The light-bulb outside my bedroom door was flickering when I first moved in. All the rest were fine, so I simply avoided it. I reasoned that at some point or other it would die out, then I would be in partial darkness for a few days until I managed to convince myself to change it, and finally I would be in the light wherever and whenever I pleased. In the meantime, though, during sleepless nights made worse by the incessant flickering outside my bedroom door, I would amuse myself by blowing smoke at the light and watch the patterns appear and disappear. 

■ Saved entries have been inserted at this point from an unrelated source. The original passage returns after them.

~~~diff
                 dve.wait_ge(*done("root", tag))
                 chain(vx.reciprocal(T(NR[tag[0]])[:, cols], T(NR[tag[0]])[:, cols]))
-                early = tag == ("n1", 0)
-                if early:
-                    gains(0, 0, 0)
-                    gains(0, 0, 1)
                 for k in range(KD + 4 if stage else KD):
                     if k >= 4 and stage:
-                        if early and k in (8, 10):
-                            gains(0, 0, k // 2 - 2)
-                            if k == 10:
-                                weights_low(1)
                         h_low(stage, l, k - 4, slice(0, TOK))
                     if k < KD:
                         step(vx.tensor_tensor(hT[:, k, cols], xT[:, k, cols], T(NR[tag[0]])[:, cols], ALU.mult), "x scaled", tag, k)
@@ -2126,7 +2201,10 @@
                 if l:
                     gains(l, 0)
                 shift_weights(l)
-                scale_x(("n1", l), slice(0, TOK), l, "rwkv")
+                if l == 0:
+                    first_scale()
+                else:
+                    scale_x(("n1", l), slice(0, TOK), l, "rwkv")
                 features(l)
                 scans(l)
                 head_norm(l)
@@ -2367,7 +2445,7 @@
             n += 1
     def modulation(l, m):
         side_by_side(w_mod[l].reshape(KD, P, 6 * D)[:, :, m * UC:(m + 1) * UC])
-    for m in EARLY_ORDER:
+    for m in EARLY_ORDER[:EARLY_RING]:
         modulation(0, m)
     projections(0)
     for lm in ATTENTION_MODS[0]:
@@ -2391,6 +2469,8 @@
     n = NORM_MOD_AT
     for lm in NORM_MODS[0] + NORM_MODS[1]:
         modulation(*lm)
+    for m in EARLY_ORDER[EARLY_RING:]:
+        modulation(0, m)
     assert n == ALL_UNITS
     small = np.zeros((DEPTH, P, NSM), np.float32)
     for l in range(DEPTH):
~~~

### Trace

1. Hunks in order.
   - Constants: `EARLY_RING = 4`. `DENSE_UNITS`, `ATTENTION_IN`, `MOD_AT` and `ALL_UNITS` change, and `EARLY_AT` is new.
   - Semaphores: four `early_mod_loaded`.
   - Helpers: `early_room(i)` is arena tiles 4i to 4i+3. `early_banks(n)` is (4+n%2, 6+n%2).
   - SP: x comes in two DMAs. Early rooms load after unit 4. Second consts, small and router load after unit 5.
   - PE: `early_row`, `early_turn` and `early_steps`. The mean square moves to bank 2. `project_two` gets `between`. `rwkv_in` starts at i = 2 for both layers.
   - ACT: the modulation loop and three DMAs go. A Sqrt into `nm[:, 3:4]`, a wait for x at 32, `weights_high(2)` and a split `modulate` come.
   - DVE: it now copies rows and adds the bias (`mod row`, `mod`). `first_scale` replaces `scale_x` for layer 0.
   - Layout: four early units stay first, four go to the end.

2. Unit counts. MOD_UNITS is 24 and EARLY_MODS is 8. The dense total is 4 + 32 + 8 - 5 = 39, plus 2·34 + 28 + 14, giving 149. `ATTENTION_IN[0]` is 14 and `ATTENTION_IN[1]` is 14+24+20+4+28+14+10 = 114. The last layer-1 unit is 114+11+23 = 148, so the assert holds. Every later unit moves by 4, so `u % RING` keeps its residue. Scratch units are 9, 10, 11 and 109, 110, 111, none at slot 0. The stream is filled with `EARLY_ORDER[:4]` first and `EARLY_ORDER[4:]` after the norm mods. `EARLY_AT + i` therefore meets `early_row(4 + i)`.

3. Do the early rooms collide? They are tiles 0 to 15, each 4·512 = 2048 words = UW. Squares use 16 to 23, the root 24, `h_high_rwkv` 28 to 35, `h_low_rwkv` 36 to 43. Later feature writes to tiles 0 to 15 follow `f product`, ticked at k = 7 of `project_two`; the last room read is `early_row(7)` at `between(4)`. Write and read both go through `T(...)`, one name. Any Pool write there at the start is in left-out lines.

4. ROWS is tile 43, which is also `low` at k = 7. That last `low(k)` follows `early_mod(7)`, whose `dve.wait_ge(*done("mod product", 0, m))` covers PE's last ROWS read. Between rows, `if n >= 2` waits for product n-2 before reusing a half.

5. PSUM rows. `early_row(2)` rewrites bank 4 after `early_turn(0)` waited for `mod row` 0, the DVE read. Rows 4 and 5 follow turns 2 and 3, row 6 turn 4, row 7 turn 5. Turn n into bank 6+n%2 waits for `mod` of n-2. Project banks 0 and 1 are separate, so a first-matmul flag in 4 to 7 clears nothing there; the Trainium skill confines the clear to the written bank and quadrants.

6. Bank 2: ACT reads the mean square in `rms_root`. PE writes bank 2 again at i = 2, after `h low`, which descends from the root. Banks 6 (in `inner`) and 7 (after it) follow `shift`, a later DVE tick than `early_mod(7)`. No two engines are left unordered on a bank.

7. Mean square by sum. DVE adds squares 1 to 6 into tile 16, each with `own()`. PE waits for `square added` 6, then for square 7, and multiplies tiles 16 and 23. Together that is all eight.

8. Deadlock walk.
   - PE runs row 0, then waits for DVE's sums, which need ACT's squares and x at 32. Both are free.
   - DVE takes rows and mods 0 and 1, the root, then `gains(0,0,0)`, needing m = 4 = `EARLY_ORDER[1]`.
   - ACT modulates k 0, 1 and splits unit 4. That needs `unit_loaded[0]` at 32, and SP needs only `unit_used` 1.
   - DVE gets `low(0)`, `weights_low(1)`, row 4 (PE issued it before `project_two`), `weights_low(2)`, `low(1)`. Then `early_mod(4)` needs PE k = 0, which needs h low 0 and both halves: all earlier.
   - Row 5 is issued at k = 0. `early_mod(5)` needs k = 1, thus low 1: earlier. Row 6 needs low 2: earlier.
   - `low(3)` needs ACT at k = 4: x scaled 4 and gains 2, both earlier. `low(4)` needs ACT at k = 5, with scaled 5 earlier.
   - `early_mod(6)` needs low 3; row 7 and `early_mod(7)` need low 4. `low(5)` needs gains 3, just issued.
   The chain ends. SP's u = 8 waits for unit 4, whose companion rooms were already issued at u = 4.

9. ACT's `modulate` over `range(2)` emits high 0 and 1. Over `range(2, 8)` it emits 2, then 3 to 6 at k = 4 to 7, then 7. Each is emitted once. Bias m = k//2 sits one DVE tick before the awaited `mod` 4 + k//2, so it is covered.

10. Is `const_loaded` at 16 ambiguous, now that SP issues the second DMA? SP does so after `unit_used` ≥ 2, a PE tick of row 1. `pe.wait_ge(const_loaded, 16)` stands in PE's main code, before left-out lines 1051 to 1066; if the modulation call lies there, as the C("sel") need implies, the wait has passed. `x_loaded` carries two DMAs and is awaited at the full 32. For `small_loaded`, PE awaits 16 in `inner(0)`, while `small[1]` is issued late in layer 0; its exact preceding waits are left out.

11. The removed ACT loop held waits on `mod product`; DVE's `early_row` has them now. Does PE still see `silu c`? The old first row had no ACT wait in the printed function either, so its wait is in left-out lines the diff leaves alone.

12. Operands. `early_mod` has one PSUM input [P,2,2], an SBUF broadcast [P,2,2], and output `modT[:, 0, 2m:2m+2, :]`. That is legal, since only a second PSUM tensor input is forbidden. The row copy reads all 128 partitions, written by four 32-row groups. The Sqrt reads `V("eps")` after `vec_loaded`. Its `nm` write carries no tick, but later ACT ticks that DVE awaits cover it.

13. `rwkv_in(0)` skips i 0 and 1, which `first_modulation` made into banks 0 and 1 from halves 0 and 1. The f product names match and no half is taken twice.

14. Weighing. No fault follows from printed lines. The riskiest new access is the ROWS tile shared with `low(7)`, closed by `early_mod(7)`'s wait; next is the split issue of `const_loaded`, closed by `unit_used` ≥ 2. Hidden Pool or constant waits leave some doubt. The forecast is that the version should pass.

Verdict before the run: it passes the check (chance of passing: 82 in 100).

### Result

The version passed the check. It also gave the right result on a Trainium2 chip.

During those nights of sublime misery which seem never-ending, I began to see arrangements in the patterns of smoke as they drifted up to my ceiling. I would imagine in the smoke creatures, then thoughts, and finally observe the nothingness, as it unravelled, dispersing through the room. Then I would do it again and again. Some part of me recognized that my nights smoking and staring into the flickering light-bulb could not have been good for me; I realized that the greater part of me could not do without it. What had begun as a coping mechanism was now enjoyable, routine. No, it was necessary. Thus, I allowed the light-bulb to continue flickering outside my bedroom door.

Soon, I began to see similarities emerge between the apparitions in the smoke and my life outside the flickering light-bulb in my apartment. A dancing woman in the smoke meant death or injury, a scorpion indicated betrayal, and a fish promised wealth. It had started as superstition, but as time passed, and the light-bulb continued long past when it should have burnt out, I began to take more stock in the omens, convinced that it was somehow truer than simple smoke outlined in the dying throes of a tungsten filament. My trust in the flickering light-bulb outside my bedroom door began to guide my life, if not control it. It seemed to serve me well, and so I persisted, coming to believe that the flickering light-bulb was a gift, and my reading of its secrets a talent.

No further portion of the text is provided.